Even cross-platform, if you take the benchmark for what it is (a measurement of raw power of the SoC), it's a good comparison.
Try not to read more into it than there is. The benchmark 5400 means nothing unless you have something to compare it to.
I got a 7000 point improvement in my GB (~18,000 to ~25,000) by installing OS X on my computer. Is OS X worth 7000 points improvement over Linux with same setup? Did my processors get magically faster? I think the likely answer is GB is not written as well for Linux as it it for OS X. Comparing GB scores on the same platform I'll go for comparing Android to iOS not so much.
I got a 7000 point improvement in my GB (~18,000 to ~25,000) by installing OS X on my computer. Is OS X worth 7000 points improvement over Linux with same setup? Did my processors get magically faster? I think the likely answer is GB is not written as well for Linux as it it for OS X. Comparing GB scores on the same platform I'll go for comparing Android to iOS not so much.
Is this really what the GS6 will look like?
http://www.amazon.com/Spigen®-Cushioned-Crystal-Scratch-Resistant/dp/B00QU4PN84/
Hopefully Spigen are wrong on this one, it still looks very GS5ish.
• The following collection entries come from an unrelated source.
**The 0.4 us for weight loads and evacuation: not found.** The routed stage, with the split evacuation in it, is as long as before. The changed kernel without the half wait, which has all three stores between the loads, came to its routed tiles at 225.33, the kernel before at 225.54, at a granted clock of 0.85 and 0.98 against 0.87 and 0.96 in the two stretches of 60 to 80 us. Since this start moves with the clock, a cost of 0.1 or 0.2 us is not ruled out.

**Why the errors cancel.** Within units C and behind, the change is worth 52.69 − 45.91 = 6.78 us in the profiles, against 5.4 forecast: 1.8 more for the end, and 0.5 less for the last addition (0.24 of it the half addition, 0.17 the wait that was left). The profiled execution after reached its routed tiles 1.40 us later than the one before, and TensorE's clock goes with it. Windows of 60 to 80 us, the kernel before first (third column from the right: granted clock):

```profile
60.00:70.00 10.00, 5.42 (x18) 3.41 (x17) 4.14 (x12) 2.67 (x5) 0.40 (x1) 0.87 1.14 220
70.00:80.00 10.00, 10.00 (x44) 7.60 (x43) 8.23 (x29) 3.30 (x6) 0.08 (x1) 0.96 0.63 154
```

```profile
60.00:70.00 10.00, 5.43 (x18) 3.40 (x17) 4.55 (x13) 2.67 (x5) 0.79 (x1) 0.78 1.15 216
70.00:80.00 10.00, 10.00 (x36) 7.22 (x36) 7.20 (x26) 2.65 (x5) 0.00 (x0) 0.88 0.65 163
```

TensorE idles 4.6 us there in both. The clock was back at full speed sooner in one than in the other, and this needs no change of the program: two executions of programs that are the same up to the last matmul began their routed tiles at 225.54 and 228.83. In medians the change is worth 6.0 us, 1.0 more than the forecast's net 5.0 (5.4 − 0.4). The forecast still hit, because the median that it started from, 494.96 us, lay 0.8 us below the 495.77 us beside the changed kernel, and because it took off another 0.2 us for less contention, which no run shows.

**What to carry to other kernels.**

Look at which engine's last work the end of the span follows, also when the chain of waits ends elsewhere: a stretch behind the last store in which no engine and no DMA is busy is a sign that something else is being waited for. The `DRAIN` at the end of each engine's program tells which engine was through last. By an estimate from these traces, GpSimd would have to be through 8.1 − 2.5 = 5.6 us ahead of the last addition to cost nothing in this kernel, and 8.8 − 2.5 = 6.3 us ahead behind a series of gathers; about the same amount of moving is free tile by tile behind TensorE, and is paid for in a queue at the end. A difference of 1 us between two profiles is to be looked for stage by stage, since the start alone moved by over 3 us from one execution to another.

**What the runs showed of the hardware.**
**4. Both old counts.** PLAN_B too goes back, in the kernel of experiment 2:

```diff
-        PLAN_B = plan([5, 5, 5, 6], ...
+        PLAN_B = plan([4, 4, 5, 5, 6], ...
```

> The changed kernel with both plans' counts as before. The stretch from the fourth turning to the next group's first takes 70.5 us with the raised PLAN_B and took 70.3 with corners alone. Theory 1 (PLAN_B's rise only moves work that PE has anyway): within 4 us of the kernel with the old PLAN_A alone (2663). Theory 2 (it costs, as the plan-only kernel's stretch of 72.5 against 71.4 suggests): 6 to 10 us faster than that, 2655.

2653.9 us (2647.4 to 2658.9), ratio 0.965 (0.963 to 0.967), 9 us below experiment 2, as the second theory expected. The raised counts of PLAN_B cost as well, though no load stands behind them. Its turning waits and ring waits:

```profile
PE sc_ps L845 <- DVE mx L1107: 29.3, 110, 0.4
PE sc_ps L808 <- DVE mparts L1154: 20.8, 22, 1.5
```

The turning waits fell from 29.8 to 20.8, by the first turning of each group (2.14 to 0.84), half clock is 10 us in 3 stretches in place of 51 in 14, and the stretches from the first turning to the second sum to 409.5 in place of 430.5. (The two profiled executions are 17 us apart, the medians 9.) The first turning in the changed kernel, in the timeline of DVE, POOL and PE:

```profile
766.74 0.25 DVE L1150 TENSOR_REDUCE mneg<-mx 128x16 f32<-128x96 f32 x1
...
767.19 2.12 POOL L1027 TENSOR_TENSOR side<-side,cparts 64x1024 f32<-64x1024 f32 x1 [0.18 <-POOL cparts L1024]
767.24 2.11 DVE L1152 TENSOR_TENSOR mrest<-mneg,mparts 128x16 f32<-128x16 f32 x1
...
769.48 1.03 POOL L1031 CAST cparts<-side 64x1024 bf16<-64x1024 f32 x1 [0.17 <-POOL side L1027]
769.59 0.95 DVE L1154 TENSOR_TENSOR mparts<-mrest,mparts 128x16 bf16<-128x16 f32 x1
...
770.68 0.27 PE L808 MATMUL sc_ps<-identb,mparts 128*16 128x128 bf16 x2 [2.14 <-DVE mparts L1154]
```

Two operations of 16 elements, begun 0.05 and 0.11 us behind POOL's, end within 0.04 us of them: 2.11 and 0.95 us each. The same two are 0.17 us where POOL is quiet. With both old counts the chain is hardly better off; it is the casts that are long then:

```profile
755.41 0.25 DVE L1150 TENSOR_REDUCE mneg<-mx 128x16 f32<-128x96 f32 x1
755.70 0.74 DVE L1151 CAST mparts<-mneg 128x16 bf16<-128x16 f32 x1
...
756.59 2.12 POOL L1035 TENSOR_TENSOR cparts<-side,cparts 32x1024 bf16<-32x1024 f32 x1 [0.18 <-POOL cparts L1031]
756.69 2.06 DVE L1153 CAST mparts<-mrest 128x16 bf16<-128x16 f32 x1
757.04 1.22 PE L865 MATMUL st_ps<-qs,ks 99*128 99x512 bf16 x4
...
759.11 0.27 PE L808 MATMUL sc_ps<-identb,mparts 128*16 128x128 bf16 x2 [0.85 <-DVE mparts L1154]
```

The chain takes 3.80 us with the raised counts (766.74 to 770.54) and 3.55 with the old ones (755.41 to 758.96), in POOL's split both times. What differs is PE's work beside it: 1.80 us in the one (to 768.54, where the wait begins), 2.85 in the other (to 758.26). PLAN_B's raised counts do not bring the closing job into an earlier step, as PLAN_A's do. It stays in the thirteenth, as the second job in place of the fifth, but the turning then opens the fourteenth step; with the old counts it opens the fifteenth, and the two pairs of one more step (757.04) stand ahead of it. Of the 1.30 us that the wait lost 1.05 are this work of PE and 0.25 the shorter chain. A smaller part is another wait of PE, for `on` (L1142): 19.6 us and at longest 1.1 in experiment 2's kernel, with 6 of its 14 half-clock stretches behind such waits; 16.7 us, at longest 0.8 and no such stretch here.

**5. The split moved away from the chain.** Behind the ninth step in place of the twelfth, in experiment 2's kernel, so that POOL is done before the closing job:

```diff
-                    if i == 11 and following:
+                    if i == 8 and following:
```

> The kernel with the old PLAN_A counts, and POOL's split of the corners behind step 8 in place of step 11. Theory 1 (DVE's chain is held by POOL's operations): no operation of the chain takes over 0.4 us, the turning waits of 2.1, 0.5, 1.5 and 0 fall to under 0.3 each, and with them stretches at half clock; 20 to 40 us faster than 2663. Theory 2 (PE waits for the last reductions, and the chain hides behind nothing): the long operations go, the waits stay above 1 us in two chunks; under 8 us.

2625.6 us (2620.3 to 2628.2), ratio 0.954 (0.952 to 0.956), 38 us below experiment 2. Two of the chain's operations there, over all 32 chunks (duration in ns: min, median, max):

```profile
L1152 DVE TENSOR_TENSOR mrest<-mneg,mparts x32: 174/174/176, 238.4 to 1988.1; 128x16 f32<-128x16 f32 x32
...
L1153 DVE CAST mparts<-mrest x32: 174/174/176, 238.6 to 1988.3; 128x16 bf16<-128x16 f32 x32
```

Agreed on the M9 leaks....that will be my next phone.Does seem to be some correlation between the two.
Probably it is going to look like this so. I just hoped they would have gone one more step with the new s6 design wise over the alpha & note 4.
The M9 renders / leak look more premium.
Problem is most apps are still heavily single-core reliant. Some apps go dual and a very minute number use 4 or 8 or whatever the kids are into these days.